The faces aren't clearly defined, but maybe we can recognize some of the students :)
To see more easily how well the network is doing, here is my picture, and the picture created by the network :
Ok, maybe not so recognizable 😅
Oh, and I changed the normalization of pixels from -1 --> 1 to 0 --> 1, to make the network converge with sigmoid activation.
So what can we do now to make the neural network more precise ?
We can increase the size of the first hidden layer. I think it will make faces more sharps, but faces are still encoded in a 32 dimensions vector, so it won't help with face-likelyness. I'll try increasing a little bit the network, more power could be fun.

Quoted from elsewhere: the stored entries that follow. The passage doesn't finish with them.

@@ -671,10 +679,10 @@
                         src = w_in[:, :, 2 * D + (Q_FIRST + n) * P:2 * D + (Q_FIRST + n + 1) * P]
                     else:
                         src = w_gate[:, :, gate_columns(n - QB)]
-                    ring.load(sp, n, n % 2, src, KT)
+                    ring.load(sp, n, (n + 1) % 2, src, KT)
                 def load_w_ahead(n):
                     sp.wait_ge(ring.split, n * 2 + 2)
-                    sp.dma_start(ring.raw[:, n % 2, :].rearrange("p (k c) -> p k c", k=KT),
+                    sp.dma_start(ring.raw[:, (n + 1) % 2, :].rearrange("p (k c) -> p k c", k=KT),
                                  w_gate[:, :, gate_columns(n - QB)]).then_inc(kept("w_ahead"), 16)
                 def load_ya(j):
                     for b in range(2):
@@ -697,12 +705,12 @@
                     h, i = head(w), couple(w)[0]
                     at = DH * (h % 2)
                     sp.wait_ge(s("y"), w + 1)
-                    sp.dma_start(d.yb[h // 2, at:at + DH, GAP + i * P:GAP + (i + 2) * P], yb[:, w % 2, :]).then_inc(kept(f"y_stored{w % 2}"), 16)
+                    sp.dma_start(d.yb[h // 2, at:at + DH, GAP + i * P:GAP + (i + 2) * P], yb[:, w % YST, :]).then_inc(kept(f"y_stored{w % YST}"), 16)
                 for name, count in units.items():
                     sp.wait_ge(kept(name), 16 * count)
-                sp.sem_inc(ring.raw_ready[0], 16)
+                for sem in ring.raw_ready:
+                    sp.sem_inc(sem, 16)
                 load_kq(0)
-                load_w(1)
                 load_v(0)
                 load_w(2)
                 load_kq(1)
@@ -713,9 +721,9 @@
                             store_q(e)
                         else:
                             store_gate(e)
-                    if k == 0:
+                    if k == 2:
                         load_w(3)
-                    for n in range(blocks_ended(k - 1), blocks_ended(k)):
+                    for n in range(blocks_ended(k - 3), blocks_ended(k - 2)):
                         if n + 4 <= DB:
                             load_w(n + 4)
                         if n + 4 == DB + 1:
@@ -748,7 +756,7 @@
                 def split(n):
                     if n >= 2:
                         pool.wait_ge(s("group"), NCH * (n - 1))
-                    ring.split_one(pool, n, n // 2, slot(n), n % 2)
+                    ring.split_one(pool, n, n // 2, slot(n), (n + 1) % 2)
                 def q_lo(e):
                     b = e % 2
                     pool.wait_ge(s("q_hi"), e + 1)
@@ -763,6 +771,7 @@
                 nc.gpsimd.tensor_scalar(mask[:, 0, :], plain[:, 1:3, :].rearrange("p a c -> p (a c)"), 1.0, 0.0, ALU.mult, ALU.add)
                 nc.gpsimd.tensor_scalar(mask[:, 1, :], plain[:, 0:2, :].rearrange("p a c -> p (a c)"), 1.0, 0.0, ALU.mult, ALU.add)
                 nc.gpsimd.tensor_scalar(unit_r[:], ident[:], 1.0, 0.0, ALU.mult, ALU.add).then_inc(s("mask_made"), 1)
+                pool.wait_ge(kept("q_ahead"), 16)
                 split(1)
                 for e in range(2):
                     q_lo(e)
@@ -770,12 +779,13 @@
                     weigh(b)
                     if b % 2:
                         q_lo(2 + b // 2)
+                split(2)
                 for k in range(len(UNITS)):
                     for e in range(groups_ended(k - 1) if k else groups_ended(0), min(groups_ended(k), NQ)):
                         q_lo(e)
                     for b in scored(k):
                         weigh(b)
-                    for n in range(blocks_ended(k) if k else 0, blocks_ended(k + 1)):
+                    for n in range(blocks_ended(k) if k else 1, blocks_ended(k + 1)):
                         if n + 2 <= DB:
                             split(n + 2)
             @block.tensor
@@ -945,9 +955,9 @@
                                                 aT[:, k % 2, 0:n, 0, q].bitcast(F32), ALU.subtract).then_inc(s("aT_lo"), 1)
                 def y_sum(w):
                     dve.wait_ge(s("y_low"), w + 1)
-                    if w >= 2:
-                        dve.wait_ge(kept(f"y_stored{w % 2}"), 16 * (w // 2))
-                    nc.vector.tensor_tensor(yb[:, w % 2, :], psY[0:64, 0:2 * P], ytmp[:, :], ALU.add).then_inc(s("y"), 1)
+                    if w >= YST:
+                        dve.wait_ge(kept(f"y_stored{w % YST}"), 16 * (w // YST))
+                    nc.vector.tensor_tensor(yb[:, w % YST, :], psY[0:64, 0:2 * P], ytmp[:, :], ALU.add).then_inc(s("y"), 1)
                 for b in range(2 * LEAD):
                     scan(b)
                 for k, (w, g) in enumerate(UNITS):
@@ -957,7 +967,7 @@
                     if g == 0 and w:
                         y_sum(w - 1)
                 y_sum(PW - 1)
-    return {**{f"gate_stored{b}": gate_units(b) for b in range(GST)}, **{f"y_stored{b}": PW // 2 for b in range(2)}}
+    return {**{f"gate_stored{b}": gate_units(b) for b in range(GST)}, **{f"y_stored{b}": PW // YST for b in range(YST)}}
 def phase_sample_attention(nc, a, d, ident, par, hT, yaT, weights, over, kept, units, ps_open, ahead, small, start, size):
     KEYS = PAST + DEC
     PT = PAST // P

So I will try this structure : 12288 --> 2000 --> 32 --> 2000 --> 12288
Generated pictures are still blur and far from reality, so I don't post result here.
Now I will try a deeper network : 12288 --> 1024 --> 512 --> 32 --> 512 --> 1024 --> 12288
Praying that the learning won't be too long.
It took like five minutes, the result is better but not still as good as I want. Next try : 12288 --> 4048 --> 1024 --> 512 --> 32 --> 512 --> 1024 --> 4048 --> 12288
It starts to gte bigger, I hope it will converge fast enough.
The model trained in a couple of minutes. The result is better, but we still need more power. Here is my face, with the first model and the deeper one now :
As you can see, the generated picture is sharper, shadows are stronger and background is more defined. Good improvement. I'd like to train wider network and also later try with CNN layers. Maybe we can also decrease the compression, maybe from 32 to 512. We don't have much data, so I'm a bit scared that the model will quickly overfit.
Trying now : 12288 --> 10000 --> 5000 --> 1000 --> 100 --> 1000 --> 5000 --> 10000 --> 12288
I trained the last network while I was sleeping, but the network is too heavy for my RAM (8GB :( ). The script just stopped running 😐
I start thinking about using AWS, I never never tried before it could be a great opportunity to try. I contacted people in my school that knows well machine learning, they adviced me to try Google Colab which is free. I'll start when I'll be at home. I looked on the AWS website, there is a 12-months trial period for their deep learning servers. Might give it a try.
I'll also try to implement CNN layers, it may improve results a lot.